Stored items from a collection:
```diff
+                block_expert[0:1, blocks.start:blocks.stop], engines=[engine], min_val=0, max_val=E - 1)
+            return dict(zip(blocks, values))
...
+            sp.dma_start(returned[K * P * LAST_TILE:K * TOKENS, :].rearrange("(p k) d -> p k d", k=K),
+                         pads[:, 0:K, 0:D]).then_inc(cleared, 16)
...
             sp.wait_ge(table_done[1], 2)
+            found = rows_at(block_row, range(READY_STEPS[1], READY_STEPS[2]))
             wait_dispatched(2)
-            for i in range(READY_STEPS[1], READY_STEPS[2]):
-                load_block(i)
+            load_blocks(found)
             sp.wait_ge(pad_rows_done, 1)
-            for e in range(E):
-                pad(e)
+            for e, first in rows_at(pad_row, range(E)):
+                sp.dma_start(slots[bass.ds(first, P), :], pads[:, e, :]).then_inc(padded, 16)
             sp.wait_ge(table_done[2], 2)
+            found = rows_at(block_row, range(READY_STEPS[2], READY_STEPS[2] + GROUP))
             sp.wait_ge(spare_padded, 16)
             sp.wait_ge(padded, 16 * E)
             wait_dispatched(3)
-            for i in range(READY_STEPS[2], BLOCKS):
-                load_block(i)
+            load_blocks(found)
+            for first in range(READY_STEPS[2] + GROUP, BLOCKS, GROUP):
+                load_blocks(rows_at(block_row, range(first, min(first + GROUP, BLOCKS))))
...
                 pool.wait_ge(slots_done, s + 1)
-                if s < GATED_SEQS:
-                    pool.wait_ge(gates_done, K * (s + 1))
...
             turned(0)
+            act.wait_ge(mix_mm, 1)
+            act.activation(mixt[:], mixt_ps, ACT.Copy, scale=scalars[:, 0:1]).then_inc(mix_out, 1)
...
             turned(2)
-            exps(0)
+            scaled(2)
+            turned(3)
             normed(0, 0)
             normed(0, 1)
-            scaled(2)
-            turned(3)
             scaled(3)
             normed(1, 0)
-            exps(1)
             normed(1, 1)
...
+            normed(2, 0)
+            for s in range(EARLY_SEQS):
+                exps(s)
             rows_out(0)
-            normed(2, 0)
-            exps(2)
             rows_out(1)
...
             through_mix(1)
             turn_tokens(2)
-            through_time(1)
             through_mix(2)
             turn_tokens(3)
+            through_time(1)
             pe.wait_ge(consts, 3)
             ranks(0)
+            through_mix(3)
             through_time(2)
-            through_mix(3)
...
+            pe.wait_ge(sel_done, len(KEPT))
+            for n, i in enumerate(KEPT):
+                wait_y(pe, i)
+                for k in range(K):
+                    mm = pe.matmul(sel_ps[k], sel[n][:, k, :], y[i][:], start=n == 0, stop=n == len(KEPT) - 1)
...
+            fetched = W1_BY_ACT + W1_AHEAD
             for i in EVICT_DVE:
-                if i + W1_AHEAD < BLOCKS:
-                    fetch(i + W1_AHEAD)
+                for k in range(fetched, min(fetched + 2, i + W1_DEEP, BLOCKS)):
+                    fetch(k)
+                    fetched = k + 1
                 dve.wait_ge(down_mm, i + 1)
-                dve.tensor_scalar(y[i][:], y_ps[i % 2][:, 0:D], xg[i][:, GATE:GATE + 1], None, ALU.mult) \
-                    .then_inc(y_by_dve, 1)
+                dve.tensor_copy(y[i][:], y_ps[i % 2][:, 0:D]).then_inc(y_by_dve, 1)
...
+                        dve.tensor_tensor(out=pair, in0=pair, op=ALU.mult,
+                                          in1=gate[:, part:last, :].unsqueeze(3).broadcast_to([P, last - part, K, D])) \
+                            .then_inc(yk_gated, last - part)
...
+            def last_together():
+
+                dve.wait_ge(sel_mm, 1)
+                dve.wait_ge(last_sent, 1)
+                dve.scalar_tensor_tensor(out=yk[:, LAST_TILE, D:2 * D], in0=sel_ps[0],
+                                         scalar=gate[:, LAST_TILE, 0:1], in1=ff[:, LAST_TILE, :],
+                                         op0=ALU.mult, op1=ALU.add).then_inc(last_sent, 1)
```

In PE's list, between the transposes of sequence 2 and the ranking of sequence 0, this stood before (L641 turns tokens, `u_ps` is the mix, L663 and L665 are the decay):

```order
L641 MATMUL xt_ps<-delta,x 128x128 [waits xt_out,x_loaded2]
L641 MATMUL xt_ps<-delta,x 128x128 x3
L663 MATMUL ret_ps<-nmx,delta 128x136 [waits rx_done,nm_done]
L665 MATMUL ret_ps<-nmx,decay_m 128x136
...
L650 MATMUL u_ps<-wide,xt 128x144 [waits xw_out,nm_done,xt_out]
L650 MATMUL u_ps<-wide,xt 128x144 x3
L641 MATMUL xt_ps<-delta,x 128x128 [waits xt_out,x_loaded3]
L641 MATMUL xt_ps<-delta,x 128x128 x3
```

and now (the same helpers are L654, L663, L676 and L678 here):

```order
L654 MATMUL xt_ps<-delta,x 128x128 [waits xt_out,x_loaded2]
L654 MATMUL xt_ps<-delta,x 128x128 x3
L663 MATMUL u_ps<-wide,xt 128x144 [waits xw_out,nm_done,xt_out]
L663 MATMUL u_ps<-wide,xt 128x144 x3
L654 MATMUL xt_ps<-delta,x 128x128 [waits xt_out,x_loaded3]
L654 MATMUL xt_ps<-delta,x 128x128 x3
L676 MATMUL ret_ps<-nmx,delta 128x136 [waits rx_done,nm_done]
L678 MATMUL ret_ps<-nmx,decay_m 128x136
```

● TASK ITEM
Copy out each line from the preceding entries that mentions the word "wide".

● RESULT
L650 MATMUL u_ps<-wide,xt 128x144 [waits xw_out,nm_done,xt_out]
L650 MATMUL u_ps<-wide,xt 128x144 x3
L663 MATMUL u_ps<-wide,xt 128x144 [waits xw_out,nm_done,xt_out]
L663 MATMUL u_ps<-wide,xt 128x144 x3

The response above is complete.